Amazon and Johns Hopkins University (JHU) today announced the second-year recipients of PhD fellowships and faculty research awards as part of the JHU + Amazon Initiative for Interactive AI (AI2AI).
The AI2AI initiative, launched in April 2022 and housed in JHU’s Whiting School of Engineering, is focused on driving ground-breaking AI advances with an emphasis on machine learning, computer vision, natural-language understanding, and speech processing.
As part of the initiative, annual Amazon fellowships are awarded to PhD students enrolled in the Whiting School of Engineering. Amazon also funds research projects led by JHU faculty in collaboration with post-doctoral researchers, undergraduate and graduate students, and research staff.
Below is a list of the awarded fellows and their research projects, followed by the faculty award recipients and their research projects.

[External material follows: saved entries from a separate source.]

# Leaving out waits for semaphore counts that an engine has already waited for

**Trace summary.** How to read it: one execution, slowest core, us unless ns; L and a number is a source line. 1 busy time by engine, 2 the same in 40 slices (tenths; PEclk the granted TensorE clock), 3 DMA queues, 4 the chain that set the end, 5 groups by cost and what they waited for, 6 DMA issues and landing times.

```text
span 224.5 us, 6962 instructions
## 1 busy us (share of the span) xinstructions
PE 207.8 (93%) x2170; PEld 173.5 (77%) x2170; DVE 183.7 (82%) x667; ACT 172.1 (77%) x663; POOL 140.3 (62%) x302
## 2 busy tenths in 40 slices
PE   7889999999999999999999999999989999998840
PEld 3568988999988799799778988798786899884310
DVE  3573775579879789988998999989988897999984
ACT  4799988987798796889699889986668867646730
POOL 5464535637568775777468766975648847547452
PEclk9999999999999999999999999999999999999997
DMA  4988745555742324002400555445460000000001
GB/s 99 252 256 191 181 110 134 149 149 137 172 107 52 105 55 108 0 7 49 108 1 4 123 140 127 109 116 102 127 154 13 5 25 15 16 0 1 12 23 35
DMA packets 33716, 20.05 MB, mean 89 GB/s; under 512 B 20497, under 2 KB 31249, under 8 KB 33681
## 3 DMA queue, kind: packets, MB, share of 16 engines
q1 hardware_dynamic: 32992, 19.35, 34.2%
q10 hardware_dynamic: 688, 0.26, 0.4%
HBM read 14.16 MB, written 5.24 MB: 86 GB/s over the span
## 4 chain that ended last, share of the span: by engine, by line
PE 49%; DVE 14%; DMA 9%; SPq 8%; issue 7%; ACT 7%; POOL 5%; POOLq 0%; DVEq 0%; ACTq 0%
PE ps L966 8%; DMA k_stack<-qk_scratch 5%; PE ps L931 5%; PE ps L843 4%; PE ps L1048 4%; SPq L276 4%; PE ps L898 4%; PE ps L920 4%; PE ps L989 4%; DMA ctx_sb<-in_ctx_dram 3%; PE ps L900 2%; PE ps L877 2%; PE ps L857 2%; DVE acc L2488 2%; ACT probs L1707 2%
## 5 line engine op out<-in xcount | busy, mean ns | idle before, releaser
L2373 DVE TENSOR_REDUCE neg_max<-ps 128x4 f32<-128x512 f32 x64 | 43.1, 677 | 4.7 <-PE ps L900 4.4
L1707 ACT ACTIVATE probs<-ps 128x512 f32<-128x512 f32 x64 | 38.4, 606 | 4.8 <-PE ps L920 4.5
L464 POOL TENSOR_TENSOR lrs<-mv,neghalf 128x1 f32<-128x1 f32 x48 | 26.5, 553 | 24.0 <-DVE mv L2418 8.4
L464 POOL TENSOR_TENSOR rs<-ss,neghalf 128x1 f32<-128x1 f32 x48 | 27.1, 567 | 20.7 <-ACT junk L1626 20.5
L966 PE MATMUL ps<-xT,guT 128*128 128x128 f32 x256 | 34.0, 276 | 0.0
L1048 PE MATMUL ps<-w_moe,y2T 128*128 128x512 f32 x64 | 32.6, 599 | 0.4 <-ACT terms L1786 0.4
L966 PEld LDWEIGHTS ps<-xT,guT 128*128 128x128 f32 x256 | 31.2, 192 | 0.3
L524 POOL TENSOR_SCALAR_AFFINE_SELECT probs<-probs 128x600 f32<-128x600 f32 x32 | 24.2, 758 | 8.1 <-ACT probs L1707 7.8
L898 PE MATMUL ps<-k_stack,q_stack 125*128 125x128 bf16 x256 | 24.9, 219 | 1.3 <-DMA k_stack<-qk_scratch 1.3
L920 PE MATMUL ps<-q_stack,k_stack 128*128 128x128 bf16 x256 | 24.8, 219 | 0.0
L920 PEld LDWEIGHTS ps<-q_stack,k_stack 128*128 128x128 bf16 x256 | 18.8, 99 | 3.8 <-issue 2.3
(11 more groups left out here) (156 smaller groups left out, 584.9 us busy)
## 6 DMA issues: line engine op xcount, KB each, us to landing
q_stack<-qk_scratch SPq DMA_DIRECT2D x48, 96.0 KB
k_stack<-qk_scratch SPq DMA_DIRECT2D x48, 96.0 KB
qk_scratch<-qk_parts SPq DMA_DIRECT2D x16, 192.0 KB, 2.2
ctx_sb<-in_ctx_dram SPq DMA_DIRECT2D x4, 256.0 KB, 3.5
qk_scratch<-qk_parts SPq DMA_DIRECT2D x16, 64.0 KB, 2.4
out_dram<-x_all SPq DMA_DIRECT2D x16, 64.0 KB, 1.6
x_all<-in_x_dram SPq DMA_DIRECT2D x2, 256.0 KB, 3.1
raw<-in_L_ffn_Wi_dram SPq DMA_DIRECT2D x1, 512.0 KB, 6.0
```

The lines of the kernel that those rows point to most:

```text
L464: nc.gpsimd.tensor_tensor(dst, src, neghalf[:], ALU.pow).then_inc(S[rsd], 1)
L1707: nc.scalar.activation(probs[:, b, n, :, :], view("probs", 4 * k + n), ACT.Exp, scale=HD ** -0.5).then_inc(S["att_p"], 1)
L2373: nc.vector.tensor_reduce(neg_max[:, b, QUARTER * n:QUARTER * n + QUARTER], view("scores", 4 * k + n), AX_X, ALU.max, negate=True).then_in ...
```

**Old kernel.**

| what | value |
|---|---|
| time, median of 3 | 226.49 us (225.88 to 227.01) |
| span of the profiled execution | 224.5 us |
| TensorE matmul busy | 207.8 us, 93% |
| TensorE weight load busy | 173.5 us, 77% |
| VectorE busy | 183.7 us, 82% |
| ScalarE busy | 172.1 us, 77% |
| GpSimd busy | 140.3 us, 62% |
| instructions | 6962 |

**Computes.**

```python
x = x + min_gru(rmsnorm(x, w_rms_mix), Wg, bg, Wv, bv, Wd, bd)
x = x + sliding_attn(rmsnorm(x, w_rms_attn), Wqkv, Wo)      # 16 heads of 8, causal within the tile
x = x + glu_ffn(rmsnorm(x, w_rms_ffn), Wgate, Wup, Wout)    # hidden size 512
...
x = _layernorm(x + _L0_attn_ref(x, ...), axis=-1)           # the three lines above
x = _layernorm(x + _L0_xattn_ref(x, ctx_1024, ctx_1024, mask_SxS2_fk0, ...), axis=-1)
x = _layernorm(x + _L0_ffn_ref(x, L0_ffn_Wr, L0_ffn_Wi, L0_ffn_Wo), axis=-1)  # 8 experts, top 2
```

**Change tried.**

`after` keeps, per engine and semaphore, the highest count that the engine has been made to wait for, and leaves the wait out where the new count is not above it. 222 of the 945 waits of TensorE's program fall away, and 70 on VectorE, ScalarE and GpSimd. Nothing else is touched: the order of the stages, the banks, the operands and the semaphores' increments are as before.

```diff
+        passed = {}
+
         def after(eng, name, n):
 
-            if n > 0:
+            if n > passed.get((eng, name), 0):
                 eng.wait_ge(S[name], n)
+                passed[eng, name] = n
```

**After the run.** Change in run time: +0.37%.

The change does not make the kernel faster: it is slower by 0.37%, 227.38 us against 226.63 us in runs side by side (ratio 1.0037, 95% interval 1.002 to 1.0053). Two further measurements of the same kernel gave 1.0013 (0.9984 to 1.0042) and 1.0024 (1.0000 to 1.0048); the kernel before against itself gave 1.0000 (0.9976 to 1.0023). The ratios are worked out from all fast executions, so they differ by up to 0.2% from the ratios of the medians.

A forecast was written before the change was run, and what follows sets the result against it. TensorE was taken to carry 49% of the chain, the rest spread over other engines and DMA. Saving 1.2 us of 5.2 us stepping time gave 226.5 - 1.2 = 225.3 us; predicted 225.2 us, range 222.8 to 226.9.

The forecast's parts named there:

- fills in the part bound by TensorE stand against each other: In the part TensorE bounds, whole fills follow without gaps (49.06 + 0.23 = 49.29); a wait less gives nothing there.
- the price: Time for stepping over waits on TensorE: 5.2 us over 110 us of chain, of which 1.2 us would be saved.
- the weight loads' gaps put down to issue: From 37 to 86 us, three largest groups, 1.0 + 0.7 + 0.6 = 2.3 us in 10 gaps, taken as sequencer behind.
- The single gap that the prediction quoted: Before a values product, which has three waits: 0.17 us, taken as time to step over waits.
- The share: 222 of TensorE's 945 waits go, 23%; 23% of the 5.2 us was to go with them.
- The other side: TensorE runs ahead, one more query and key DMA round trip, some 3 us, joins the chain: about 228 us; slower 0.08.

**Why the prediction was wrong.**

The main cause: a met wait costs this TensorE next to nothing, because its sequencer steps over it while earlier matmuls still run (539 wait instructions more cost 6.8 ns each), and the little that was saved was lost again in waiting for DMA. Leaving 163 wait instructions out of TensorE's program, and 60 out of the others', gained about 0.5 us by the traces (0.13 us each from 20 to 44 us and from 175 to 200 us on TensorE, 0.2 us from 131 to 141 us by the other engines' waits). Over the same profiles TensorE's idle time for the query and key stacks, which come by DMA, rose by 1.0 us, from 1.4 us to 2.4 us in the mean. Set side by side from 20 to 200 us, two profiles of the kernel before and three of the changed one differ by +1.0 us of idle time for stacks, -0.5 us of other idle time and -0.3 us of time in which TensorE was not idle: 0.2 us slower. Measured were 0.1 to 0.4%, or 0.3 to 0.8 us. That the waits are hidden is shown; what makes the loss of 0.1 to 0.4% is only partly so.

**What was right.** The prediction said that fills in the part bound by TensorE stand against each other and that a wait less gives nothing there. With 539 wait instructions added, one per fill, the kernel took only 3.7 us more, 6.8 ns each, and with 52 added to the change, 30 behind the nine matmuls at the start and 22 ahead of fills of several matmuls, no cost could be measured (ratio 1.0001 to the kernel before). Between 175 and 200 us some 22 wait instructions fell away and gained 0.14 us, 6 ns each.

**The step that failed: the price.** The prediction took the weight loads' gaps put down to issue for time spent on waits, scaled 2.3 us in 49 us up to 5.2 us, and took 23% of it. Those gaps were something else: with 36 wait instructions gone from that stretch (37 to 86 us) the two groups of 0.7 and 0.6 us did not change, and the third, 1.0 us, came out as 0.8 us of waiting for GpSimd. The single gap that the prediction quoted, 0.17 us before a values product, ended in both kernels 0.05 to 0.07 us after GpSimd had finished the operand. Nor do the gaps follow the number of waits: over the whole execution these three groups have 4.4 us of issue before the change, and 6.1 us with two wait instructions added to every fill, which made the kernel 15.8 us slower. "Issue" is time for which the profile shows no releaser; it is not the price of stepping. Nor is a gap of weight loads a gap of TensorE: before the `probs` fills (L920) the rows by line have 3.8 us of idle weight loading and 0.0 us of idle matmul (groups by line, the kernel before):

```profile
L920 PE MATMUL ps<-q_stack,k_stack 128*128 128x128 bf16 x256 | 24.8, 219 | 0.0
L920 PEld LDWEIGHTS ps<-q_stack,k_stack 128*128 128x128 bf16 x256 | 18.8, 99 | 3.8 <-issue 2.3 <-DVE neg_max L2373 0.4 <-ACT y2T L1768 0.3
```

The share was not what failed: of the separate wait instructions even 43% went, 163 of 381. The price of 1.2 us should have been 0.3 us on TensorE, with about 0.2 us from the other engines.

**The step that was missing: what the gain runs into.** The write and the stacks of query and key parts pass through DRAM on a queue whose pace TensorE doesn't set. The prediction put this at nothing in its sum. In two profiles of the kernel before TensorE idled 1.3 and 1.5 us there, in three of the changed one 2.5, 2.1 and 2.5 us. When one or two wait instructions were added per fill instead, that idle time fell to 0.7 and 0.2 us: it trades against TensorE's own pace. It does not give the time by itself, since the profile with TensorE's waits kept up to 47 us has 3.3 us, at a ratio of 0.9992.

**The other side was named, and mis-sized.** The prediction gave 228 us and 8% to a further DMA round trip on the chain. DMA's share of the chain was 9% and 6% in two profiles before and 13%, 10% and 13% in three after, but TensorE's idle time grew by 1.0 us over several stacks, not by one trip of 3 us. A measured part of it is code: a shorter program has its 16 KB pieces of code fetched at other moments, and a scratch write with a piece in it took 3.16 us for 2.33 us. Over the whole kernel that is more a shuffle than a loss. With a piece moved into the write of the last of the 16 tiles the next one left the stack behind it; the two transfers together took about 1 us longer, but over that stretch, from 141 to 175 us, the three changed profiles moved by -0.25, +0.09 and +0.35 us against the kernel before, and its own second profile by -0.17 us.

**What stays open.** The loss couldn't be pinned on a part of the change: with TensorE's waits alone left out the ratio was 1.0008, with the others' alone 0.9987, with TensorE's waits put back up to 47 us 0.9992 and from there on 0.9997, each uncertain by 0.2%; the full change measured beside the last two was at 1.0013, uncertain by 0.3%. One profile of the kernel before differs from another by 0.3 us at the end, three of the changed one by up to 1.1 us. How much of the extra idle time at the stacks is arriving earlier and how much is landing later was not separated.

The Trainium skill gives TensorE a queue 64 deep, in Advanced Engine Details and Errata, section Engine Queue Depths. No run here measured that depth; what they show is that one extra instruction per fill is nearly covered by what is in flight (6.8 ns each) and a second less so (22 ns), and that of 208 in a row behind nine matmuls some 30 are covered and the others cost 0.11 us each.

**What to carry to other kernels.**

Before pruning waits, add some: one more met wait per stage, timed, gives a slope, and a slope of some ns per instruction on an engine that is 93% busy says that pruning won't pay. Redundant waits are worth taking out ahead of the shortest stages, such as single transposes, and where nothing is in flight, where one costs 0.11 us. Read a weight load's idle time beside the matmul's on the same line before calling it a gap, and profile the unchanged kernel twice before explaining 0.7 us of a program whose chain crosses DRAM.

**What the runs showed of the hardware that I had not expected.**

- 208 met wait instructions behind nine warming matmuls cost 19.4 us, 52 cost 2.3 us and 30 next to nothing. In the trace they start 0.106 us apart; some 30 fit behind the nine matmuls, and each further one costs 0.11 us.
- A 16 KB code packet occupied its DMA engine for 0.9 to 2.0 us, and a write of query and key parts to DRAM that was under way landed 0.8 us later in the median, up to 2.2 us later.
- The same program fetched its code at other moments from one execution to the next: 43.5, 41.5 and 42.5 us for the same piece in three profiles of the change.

Academic fellow recipients
Jiang Liu is a fifth-year PhD student studying electrical and computer engineering and advised by Rama Chellappa. His research is focused on developing responsible and trustworthy AI systems, including computer vision algorithms that are robust to adversarial attacks, facial-privacy protection techniques, and multimodal AI algorithms that can understand both vision and language.
Ambar Pal is a final-year PhD student studying computer science and advised by René Vidal and Jeremias Sulam. He is focused on the theory and practice of safety in AI, with a central philosophy that incorporating structural constraints from data can efficiently mitigate vulnerabilities to malicious agents in current ML systems.
Aniket Roy is a fourth-year PhD student studying computer science under the guidance of Chellappa. He is researching computer vision and machine learning — specifically, few-shot learning, multimodal learning, and generative AI, including diffusion models and large language models.
Xuan Zhang is a fifth-year PhD student studying computer science under the guidance of Kevin Duh. She is focused on sign language processing, with an emphasis on sign language recognition and translation.
Faculty recipients
Rama Chellappa, Bloomberg Distinguished Professor in the department of electrical and computer engineering and the department of biomedical engineering: “Self-supervision for skeleton-based learning of actions”
“Supervised learning of skeleton sequence encoders for action recognition has received significant attention. However, learning such encoders without labels continues to be a challenging problem. In this work, we propose to build on a contrastive-learning approach developed during the first year of the AI2AI effort. We will collaborate with Amazon researchers on further hardening the proposed approach and test on real-life sequences to validate its effectiveness and robustness.”
Anjalie Field, assistant professor of computer science: “Fair and private NLP for high-risk data”
“This proposal aims at developing text generation tools to create realistic synthetic data that can facilitate research and model development while improving model fairness and minimizing privacy violations."
Philipp Koehn, professor of computer science: “Convergence of language and translation models”
“We propose to combine the strengths of both large language models (LLMs) and neural machine translation, especially the ability of LLMs to model wider, multi-sentence context and larger amounts of training data and translation models’ focus on the actual task in a supervised way.”
Leibny Paola Garcia Perera, assistant research scientist: “On-device compressed models for speaker diarization”
“In this proposal, we will study how to build efficient diarization models based on self-supervised models that can be deployed on-device.”
Vishal Patel, associate professor in the Vision & Image Understanding (VIU) Lab: “Language-guided universal domain adaptation”
“Recent advances in deep learning have led to the development of accurate and efficient models for various computer vision applications such as classification, segmentation, and detection. However, learning highly accurate models relies on the availability of large-scale annotated datasets. As a result, these approaches suffer from severe degradation of performance when evaluated on images that are sampled from a different distribution than that of training images. To overcome these issues, we propose to develop a vision-language model-guided universal domain adaptation method, which aims to handle both domain shift and label shift between domains in the wild.”
Carey Priebe, professor, department of applied mathematics and statistics, and director, Mathematical Institute for Data Science (MINDS): “Comparing large language models using data kernels”
“We propose a framework for comparing and contrasting the representation spaces of deep neural networks — specifically, large language models (LLMs) before and after the introduction of reinforcement learning from human feedback (RLHF) — that is simultaneously computationally practical, statistically principled, mathematically tractable, and visually interpretable.”
Jan Trmal, associate research scientist, Center for Language and Speech Processing (CLSP), and Masha Yarmohammadi, assistant research scientist, CLSP: “Developing an evaluation protocol for contextualized ASR”
“We propose to develop an evaluation protocol that has a wide variety of types of scenarios in which speaker context information can be incorporated into the recognition process.”